Residential Rehabilitation, a long-term care program at Spectrum Health, will be ending soon. In a statement, representatives from the healthcare system say a loss of funding is what lead to its demise.
That funding came from the Michigan Catastrophic Claims Agency, or MCCA. The passing of Public Act 21 two years ago lead to a change with Michigan's no-fault insurance system. The Act set up a fee schedule, reimbursement cap and a limit on paid in-home care hours as it relates to victims of catastrophic auto accidents.
The changes from PA21 took place July 1, 2021. Since then, at least 45 clinics or long term care programs have closed, and more than 1,500 healthcare jobs have been lost due to those funding cuts.

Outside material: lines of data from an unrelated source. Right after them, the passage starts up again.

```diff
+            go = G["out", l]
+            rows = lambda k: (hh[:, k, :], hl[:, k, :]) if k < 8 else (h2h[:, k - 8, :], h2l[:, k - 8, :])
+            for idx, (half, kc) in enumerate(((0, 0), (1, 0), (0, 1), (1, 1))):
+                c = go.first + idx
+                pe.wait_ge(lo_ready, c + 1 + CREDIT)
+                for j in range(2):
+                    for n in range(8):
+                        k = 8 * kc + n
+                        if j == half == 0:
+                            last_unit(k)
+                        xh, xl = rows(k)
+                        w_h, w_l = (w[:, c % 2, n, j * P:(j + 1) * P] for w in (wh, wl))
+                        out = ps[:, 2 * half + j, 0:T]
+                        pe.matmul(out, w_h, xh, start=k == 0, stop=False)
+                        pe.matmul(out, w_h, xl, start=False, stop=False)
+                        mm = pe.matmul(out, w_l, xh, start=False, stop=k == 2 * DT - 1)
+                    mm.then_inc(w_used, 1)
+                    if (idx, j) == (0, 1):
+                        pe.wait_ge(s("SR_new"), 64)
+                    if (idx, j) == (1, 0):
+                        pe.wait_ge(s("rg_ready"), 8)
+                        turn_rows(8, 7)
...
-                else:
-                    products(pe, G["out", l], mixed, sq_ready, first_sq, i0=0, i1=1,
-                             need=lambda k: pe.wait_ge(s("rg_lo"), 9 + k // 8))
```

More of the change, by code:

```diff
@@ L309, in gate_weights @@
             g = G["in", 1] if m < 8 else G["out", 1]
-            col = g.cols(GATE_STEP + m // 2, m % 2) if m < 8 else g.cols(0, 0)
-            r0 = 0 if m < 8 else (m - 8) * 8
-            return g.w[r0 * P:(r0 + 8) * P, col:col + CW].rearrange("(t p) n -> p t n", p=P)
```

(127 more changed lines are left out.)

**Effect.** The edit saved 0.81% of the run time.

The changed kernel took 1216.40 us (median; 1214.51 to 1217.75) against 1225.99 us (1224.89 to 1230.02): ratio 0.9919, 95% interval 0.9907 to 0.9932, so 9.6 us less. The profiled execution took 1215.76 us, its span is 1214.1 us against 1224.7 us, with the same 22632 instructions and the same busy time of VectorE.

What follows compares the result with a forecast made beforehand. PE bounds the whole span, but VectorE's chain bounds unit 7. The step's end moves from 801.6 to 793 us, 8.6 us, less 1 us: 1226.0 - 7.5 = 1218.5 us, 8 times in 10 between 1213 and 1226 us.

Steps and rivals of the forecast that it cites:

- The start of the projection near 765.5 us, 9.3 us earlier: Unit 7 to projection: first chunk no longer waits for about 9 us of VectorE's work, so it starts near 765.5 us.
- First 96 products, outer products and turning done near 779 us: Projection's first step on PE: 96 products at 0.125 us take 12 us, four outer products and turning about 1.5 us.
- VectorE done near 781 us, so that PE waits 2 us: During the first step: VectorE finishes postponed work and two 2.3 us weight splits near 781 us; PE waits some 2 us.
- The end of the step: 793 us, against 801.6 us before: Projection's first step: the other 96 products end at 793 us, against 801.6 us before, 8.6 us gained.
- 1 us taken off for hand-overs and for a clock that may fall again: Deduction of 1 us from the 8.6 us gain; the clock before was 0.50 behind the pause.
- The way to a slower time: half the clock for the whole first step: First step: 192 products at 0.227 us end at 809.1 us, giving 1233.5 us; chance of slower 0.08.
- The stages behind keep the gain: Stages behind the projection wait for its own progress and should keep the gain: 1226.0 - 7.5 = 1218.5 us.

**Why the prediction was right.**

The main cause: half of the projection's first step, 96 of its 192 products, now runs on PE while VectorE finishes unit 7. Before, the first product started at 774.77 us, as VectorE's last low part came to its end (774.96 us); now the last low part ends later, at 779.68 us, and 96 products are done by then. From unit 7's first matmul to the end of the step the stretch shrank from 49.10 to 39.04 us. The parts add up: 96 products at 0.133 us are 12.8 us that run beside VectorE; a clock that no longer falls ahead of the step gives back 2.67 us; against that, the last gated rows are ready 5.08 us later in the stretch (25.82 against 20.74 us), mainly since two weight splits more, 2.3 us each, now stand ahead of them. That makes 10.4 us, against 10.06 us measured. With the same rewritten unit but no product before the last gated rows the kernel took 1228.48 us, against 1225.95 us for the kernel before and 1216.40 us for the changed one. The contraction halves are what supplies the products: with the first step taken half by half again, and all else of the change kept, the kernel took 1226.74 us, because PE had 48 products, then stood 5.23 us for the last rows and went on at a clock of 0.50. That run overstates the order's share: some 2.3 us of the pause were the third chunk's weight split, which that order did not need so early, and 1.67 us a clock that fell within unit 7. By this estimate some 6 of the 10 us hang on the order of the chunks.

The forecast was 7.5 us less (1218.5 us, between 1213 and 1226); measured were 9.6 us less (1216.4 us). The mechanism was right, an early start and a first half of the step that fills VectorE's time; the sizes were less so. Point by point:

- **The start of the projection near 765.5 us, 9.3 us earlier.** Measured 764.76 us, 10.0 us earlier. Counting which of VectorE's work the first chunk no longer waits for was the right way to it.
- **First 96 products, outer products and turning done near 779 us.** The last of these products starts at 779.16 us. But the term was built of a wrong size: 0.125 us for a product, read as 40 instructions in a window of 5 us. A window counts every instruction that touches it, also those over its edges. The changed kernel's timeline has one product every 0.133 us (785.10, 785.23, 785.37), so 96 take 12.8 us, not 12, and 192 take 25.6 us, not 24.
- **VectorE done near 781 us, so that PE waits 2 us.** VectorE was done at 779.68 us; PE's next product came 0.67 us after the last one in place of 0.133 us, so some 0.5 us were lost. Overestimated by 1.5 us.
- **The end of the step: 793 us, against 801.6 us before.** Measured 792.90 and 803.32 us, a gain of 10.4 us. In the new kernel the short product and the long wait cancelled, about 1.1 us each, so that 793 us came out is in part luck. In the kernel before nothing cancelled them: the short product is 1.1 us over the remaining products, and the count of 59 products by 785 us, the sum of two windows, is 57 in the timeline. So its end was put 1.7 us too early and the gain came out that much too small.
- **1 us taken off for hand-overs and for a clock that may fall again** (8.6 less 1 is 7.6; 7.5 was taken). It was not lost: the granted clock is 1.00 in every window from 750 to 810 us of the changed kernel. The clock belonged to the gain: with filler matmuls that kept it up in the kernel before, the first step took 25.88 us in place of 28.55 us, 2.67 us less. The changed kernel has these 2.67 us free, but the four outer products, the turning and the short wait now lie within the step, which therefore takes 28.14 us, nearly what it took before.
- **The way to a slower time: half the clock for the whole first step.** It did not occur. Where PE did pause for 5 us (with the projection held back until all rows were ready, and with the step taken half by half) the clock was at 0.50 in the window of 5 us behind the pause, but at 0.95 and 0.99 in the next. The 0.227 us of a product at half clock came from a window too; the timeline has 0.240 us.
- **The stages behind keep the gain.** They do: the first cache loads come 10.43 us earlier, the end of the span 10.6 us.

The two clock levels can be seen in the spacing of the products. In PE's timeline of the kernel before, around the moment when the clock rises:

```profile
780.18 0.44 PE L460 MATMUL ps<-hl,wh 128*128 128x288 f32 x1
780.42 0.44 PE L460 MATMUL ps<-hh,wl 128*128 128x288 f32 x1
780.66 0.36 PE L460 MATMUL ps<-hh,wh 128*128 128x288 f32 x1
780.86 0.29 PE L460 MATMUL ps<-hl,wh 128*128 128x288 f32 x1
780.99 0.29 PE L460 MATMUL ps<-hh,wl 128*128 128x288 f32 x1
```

The same week Spectrum unveiled the closure of the Residential Rehabilitation Program, Governor Gretchen Whitmer sent a letter to the head of the MCCA, which you can read here. In it, she cites a surplus in the MCCA of upwards of $5 billion, and calls for that money to be refunded to Michigan drivers.
"The surplus reflects premium overcharges and is partly a reflection of the cost-saving measures implemented in the historic, bipartisan no-fault reform legislation I signed into law in 2019." Whitmer said in the letter.
"It's interesting timing for the governor to call for a refund," said Tom Judd, President of the MBIPC. "Instead of going after big insurance companies, she chose to go after the catastrophic fund that takes care of catastrophically injured survivors throughout the state who paid their premiums."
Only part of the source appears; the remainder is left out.